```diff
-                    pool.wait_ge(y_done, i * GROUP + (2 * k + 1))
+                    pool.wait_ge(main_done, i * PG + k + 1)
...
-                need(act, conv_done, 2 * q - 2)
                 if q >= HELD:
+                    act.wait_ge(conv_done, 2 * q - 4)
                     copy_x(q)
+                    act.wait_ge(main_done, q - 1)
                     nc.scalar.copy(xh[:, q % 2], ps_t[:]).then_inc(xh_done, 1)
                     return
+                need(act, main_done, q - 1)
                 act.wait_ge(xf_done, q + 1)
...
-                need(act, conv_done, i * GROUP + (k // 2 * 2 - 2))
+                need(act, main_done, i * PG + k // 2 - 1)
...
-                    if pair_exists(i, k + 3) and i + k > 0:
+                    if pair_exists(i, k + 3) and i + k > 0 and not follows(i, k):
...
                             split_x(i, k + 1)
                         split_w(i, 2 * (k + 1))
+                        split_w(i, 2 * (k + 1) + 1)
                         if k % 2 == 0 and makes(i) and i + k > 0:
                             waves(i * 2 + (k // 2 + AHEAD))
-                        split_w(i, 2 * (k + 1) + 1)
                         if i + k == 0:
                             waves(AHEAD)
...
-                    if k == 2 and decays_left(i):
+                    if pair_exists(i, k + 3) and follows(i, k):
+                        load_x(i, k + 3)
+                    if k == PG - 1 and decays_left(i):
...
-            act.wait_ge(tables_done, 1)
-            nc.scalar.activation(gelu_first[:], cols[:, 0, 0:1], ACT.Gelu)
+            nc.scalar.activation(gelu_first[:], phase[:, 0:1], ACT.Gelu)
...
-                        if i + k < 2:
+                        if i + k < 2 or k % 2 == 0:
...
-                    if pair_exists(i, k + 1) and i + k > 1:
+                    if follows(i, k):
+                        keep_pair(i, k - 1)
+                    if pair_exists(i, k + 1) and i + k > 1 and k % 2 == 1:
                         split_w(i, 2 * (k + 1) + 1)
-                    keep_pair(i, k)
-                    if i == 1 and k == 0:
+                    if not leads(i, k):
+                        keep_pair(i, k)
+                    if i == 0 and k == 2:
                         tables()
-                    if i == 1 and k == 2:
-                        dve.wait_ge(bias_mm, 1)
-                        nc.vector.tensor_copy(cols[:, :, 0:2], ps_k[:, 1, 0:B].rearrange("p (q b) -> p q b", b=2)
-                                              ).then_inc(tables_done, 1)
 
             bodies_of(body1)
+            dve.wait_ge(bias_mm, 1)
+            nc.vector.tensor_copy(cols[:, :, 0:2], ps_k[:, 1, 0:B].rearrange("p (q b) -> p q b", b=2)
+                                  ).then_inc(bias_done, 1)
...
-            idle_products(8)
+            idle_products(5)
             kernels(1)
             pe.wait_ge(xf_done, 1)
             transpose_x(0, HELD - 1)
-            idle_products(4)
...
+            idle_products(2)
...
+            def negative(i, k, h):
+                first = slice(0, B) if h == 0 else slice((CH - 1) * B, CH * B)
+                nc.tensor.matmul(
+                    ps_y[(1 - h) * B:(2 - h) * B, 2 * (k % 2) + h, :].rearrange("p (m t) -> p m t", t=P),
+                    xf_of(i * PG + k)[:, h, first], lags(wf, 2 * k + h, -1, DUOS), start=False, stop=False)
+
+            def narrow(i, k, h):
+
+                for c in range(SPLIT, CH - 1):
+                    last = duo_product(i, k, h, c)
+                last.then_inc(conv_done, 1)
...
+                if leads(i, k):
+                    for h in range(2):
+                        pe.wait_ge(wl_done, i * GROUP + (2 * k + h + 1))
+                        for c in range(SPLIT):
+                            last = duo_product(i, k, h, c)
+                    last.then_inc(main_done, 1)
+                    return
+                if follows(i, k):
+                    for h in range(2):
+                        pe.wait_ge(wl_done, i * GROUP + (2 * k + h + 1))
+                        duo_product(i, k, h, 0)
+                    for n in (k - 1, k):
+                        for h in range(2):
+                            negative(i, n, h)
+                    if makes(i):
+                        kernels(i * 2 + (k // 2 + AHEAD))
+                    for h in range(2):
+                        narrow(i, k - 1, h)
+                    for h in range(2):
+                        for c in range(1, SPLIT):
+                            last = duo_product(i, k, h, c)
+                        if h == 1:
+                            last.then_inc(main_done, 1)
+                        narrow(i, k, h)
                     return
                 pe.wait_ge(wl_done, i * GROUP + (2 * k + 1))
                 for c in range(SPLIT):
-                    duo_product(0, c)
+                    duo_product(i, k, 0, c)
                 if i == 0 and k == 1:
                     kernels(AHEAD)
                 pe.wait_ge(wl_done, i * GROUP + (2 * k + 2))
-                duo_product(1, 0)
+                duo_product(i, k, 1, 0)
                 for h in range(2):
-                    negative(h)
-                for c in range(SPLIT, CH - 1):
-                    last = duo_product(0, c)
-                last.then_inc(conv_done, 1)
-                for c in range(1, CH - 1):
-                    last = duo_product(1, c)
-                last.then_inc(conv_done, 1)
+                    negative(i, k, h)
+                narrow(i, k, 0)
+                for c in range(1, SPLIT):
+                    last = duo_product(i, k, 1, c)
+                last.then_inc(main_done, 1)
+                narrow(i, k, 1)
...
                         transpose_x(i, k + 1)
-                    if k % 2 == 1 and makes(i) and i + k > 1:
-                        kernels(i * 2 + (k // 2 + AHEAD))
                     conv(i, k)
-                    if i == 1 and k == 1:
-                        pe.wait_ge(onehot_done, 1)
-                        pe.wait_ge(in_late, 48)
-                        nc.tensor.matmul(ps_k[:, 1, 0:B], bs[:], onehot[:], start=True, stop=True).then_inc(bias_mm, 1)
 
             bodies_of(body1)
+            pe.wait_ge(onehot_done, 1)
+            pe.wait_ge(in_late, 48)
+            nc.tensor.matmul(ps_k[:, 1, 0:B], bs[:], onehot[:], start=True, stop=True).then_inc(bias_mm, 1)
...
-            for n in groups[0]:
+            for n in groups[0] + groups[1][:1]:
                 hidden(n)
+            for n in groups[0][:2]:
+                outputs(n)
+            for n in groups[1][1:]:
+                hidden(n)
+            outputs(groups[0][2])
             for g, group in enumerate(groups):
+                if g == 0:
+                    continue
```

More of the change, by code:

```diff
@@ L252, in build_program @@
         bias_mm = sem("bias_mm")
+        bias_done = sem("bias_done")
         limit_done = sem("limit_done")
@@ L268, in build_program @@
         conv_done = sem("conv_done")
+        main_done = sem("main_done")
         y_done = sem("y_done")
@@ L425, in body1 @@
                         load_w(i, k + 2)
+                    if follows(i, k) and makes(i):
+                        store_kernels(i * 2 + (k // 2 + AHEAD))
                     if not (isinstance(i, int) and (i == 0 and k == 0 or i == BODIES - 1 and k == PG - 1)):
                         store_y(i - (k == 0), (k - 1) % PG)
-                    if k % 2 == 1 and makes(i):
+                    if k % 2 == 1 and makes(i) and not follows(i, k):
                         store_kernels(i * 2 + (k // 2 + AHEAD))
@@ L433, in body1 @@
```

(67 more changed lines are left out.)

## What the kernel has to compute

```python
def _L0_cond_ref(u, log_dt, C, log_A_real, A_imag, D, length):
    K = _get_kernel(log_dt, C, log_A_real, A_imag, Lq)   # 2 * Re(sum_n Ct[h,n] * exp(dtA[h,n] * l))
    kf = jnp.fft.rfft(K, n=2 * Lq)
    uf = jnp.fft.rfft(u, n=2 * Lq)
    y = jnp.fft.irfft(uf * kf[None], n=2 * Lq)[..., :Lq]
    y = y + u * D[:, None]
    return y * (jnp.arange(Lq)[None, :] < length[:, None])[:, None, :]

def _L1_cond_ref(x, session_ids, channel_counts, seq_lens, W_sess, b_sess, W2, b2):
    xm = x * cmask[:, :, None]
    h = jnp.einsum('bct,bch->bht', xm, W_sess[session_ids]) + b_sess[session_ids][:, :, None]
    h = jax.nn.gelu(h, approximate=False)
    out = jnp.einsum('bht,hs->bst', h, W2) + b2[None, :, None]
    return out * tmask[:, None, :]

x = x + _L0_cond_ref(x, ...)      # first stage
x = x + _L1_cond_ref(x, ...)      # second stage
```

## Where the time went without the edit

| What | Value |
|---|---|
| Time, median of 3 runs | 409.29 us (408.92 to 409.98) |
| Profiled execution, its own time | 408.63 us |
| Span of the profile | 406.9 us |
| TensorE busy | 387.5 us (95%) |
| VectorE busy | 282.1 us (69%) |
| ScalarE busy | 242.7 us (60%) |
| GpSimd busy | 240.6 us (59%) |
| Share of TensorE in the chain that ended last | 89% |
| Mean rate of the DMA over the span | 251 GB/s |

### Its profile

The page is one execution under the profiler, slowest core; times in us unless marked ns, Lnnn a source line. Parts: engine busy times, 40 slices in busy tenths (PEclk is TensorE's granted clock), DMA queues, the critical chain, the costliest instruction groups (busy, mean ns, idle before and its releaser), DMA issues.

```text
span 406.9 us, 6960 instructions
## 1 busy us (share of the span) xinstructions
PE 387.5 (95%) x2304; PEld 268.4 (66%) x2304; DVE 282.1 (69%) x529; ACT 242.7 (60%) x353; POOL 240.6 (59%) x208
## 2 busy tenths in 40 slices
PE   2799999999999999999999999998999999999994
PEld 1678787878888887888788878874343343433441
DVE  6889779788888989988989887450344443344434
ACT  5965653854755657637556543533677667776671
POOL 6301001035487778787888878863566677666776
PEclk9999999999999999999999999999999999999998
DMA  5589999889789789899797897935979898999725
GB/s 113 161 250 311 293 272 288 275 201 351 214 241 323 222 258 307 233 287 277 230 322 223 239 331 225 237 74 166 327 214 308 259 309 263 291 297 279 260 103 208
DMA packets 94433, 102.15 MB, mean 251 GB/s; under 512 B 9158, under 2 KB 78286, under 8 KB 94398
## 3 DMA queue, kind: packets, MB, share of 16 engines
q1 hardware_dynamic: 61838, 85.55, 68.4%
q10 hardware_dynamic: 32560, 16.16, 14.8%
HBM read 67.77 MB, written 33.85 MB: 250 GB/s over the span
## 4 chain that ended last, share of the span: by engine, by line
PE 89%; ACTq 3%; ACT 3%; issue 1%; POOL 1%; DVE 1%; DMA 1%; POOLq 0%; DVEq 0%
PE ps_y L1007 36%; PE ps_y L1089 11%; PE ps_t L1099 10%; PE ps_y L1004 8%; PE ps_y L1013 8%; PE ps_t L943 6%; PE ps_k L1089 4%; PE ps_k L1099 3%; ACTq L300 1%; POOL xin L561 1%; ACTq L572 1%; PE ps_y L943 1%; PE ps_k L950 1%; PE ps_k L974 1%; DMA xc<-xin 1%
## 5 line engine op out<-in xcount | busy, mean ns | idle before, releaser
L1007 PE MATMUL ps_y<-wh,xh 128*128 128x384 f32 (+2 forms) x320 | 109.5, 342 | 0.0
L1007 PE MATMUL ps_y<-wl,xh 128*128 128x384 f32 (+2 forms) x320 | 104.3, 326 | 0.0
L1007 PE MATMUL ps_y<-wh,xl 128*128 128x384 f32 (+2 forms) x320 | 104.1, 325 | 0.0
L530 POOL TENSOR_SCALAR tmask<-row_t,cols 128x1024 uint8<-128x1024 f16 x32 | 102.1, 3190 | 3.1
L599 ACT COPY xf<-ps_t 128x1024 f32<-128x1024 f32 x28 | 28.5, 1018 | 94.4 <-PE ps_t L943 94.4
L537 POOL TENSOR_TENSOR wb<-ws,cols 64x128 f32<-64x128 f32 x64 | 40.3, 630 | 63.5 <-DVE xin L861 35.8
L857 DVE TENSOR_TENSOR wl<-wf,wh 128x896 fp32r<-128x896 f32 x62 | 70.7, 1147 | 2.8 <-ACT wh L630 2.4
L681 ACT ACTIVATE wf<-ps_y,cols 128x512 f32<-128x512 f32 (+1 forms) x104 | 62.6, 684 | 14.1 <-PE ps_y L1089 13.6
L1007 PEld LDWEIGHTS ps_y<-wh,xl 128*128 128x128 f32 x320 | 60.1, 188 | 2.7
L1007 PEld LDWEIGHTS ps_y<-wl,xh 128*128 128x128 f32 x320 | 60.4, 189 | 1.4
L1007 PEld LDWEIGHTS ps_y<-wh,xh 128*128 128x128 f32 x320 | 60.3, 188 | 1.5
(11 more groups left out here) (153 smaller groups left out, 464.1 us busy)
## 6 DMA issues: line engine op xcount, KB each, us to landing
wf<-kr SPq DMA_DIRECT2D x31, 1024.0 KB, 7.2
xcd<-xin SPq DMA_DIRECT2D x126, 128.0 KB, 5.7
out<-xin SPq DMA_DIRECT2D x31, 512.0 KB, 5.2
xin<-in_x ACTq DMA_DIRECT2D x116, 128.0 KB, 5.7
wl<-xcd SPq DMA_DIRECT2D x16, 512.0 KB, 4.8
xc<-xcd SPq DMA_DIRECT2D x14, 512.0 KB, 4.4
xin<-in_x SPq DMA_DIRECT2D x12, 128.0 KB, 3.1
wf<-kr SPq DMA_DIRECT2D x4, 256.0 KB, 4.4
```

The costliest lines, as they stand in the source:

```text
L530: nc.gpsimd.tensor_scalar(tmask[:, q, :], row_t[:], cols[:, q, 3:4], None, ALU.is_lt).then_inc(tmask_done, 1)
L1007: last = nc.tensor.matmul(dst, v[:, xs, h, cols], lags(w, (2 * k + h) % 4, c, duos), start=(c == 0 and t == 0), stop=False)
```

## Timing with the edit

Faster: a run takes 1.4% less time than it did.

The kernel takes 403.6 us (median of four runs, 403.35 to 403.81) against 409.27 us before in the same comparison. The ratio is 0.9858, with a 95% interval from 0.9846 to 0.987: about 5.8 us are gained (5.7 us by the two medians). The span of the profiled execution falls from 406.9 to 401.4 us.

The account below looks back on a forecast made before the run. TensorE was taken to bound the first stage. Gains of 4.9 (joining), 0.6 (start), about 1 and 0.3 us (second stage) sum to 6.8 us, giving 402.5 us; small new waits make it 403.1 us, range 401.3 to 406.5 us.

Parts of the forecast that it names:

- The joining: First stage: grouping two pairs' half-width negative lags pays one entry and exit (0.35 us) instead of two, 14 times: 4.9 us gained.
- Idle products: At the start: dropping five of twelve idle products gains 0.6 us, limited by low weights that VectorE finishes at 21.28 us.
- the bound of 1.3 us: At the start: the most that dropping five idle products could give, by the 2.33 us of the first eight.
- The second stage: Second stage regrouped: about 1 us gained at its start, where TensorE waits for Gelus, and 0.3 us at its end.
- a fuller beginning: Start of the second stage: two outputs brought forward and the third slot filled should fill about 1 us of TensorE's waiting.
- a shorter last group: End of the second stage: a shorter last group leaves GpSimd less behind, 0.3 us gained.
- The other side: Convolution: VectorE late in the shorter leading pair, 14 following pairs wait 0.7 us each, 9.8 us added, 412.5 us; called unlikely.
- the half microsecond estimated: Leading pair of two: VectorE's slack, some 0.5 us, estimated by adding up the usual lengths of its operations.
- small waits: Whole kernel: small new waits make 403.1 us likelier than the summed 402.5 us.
-=-=-
For the records above, tally the lines in which "ACTq" appears, and give the number by itself.

3